• WHAT THIS TASK INVOLVES:
Each line of the records below that holds "bhlm" should be returned.

──────── SUPPLIED DATA ────────

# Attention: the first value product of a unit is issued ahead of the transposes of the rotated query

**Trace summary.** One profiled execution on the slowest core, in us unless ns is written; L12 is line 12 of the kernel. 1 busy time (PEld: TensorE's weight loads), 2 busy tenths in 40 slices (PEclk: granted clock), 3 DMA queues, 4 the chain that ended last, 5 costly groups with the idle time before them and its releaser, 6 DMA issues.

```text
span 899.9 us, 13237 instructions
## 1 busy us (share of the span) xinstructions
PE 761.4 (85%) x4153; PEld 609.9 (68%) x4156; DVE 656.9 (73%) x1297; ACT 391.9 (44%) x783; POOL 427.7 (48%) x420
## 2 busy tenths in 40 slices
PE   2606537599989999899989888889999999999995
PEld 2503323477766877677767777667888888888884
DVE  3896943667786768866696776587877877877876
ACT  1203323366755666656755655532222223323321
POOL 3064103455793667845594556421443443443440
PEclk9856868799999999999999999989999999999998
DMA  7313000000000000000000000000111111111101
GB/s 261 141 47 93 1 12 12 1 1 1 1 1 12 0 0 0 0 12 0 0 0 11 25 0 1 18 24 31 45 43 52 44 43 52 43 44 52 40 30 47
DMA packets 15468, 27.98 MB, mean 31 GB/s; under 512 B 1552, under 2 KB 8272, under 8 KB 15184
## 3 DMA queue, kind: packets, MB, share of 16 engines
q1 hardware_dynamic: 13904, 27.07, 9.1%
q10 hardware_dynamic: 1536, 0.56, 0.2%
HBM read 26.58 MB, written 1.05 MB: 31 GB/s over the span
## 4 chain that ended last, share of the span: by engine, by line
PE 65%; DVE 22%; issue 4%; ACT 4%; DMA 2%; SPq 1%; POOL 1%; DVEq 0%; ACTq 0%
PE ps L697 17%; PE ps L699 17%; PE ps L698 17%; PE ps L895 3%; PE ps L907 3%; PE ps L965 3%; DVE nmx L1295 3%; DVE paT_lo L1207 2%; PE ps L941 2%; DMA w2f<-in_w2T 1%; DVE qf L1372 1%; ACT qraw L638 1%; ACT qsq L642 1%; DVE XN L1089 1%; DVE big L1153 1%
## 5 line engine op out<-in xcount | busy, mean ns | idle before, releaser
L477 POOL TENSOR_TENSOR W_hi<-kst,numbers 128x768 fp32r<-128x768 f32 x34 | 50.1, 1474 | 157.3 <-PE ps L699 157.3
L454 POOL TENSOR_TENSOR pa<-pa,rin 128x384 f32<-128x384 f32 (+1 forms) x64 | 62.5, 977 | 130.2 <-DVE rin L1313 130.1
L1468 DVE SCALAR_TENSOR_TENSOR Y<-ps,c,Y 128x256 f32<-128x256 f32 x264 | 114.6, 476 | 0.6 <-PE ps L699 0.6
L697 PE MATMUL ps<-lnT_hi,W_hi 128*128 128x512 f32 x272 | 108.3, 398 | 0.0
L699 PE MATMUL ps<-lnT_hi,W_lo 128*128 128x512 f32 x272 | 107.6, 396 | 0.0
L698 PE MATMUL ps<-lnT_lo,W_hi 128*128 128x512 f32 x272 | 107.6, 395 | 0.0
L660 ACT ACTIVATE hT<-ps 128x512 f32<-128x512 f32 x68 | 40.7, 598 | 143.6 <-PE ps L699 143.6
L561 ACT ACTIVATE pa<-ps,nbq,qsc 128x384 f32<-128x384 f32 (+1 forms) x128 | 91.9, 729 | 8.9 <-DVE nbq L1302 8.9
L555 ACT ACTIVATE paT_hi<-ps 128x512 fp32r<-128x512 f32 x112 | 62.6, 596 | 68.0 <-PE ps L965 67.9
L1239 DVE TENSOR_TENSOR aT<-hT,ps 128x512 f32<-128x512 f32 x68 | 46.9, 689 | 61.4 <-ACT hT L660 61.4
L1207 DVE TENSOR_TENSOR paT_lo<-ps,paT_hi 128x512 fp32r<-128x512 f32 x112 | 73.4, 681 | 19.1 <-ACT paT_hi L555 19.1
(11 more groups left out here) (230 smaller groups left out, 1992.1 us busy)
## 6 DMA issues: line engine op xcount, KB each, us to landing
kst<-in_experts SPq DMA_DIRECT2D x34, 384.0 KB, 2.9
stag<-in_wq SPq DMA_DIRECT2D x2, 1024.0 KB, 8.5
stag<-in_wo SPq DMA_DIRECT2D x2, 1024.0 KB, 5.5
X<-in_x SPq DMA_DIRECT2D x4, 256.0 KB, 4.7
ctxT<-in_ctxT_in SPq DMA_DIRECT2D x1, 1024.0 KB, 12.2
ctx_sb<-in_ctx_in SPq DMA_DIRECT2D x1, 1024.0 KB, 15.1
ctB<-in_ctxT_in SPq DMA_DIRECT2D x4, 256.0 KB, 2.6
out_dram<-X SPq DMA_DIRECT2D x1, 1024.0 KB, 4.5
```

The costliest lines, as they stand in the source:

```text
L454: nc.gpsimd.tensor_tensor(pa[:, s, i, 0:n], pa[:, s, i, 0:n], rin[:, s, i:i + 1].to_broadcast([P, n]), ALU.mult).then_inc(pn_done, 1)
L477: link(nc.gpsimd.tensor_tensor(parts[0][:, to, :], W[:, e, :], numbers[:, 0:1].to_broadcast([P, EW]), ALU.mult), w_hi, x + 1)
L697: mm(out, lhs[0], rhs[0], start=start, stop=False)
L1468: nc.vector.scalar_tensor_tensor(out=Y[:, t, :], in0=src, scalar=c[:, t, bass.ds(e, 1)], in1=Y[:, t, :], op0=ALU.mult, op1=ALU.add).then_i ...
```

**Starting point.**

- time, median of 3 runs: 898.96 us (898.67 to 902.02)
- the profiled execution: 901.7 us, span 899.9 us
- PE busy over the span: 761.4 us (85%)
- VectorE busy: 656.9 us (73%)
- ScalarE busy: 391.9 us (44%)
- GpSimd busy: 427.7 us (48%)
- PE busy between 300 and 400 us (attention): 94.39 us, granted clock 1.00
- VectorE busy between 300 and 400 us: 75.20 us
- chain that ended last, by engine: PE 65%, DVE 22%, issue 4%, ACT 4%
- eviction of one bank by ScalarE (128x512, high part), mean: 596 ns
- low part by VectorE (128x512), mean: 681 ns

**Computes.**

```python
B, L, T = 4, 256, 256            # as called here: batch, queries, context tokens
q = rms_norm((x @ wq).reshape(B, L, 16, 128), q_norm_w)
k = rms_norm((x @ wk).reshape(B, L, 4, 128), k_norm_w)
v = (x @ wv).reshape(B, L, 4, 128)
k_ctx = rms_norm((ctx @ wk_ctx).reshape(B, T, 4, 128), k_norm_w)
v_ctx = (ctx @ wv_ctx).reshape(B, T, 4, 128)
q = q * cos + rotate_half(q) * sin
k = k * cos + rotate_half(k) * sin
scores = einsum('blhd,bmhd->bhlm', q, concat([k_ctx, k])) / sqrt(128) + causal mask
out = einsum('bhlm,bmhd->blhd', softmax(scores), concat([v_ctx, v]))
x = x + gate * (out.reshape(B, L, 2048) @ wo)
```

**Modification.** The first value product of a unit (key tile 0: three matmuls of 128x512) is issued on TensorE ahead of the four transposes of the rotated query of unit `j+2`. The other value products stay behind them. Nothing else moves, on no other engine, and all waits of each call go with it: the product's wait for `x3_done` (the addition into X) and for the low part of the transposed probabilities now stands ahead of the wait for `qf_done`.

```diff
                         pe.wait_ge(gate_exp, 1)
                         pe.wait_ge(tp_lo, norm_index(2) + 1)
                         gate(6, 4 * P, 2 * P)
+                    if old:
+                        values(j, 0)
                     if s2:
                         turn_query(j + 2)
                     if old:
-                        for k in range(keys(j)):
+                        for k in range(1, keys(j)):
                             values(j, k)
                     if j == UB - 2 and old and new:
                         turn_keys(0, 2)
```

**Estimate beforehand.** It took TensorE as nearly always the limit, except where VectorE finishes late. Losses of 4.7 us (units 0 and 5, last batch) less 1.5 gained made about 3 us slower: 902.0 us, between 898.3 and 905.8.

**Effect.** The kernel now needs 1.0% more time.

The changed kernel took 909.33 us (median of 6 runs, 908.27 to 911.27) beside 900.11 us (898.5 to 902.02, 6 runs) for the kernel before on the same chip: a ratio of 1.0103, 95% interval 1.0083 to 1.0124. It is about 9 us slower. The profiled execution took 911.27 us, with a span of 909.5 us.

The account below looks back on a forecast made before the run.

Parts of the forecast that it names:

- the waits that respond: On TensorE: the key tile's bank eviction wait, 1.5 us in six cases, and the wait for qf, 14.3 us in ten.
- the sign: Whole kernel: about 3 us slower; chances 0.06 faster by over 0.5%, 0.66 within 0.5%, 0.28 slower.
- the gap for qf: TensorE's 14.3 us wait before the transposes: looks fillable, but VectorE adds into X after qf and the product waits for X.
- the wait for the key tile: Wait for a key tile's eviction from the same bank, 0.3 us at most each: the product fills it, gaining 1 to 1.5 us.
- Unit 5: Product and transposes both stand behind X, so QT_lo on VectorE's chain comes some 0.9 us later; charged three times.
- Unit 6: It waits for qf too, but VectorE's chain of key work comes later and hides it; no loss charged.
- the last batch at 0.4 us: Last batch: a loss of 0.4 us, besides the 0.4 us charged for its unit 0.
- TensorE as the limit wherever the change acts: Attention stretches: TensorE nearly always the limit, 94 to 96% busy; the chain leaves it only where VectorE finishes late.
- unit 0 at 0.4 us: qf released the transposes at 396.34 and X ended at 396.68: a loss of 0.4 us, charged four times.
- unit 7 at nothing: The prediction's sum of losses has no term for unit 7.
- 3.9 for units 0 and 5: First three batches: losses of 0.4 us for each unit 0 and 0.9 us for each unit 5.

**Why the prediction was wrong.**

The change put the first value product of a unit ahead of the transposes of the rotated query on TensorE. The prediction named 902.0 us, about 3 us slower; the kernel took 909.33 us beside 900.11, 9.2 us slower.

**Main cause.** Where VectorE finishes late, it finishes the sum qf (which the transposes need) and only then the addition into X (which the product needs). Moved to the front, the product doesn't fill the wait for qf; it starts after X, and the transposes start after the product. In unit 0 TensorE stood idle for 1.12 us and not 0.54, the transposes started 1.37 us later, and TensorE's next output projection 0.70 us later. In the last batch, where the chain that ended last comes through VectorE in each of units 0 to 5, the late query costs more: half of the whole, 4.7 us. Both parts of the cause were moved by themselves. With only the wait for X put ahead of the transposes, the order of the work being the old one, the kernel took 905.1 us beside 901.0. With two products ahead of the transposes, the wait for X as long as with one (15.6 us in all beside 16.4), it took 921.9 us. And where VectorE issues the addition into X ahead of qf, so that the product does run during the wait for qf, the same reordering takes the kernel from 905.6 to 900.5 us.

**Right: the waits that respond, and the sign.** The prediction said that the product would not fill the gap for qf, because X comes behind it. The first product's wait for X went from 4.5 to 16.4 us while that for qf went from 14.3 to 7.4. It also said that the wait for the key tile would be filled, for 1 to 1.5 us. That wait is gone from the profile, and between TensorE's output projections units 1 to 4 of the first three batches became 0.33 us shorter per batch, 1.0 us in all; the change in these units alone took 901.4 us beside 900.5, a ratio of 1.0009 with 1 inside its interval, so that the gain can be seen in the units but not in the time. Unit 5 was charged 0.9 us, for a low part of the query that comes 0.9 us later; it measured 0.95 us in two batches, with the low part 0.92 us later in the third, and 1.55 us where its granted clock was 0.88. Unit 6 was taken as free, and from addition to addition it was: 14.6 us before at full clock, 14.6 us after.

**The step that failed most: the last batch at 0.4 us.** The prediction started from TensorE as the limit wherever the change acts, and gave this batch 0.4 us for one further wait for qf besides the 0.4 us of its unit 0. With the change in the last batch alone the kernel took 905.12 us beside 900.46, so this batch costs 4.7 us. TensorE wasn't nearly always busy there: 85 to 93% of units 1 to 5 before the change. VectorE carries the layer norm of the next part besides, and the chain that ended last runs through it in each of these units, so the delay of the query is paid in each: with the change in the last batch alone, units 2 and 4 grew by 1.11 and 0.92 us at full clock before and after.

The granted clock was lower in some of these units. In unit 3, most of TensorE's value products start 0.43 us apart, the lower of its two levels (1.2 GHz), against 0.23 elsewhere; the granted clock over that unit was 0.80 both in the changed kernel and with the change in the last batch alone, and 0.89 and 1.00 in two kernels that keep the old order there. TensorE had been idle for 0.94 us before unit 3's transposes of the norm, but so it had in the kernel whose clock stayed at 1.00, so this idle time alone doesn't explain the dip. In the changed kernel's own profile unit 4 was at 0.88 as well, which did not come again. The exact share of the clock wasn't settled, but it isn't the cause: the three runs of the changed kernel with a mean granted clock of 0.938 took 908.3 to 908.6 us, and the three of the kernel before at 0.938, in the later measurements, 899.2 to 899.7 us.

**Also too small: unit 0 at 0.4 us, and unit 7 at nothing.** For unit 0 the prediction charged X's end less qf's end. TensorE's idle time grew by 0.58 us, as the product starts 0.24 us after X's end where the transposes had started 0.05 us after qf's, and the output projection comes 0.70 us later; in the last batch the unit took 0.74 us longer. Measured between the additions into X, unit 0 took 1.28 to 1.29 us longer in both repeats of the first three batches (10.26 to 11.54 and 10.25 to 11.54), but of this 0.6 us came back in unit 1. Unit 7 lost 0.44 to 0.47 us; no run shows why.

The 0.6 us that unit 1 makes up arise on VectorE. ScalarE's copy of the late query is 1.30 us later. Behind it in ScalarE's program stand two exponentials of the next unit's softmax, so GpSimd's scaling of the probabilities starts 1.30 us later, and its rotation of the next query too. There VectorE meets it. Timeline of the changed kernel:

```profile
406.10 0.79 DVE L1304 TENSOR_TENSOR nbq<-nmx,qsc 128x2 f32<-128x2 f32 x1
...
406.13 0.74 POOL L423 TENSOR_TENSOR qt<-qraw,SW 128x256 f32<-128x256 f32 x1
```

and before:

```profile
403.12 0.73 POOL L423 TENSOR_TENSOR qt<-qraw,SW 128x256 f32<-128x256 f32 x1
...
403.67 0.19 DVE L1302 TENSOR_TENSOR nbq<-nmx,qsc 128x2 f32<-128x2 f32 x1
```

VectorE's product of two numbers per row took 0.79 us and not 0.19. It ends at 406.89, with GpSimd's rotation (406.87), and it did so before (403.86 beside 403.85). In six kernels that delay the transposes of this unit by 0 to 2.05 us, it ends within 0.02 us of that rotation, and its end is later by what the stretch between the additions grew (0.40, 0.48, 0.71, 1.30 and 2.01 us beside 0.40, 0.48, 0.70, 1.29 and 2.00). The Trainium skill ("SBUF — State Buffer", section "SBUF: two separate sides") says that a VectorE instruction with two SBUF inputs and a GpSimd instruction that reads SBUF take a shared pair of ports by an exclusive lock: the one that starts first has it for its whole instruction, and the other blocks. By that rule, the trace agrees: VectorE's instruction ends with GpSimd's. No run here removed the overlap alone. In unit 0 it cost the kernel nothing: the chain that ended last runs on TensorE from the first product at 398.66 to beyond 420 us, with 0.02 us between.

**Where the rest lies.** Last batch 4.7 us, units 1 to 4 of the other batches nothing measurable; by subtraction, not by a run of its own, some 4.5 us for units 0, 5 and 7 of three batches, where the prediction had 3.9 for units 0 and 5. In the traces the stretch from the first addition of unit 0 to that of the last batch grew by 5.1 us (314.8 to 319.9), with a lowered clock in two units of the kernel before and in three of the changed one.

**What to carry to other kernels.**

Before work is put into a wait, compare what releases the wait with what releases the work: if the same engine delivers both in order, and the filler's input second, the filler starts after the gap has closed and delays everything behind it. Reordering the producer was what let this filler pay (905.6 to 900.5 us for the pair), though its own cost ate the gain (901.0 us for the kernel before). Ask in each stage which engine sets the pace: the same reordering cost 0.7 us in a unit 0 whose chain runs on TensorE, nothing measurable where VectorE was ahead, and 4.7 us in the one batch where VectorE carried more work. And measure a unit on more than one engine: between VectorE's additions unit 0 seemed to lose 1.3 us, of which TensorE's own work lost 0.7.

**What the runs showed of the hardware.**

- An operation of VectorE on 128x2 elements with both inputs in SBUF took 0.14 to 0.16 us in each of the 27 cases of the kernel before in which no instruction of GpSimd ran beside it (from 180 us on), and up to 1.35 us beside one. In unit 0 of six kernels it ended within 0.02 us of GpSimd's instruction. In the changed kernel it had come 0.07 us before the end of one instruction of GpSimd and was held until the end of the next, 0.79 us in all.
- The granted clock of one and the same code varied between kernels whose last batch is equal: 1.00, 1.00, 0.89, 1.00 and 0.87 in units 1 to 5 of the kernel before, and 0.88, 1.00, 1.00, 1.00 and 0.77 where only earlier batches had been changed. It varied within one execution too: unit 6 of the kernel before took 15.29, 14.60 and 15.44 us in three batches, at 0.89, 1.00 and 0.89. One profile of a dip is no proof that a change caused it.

────────

• RESPONSE TO THE TASK:
scores = einsum('blhd,bmhd->bhlm', q, concat([k_ctx, k])) / sqrt(128) + causal mask
out = einsum('bhlm,bmhd->blhd', softmax(scores), concat([v_ctx, v]))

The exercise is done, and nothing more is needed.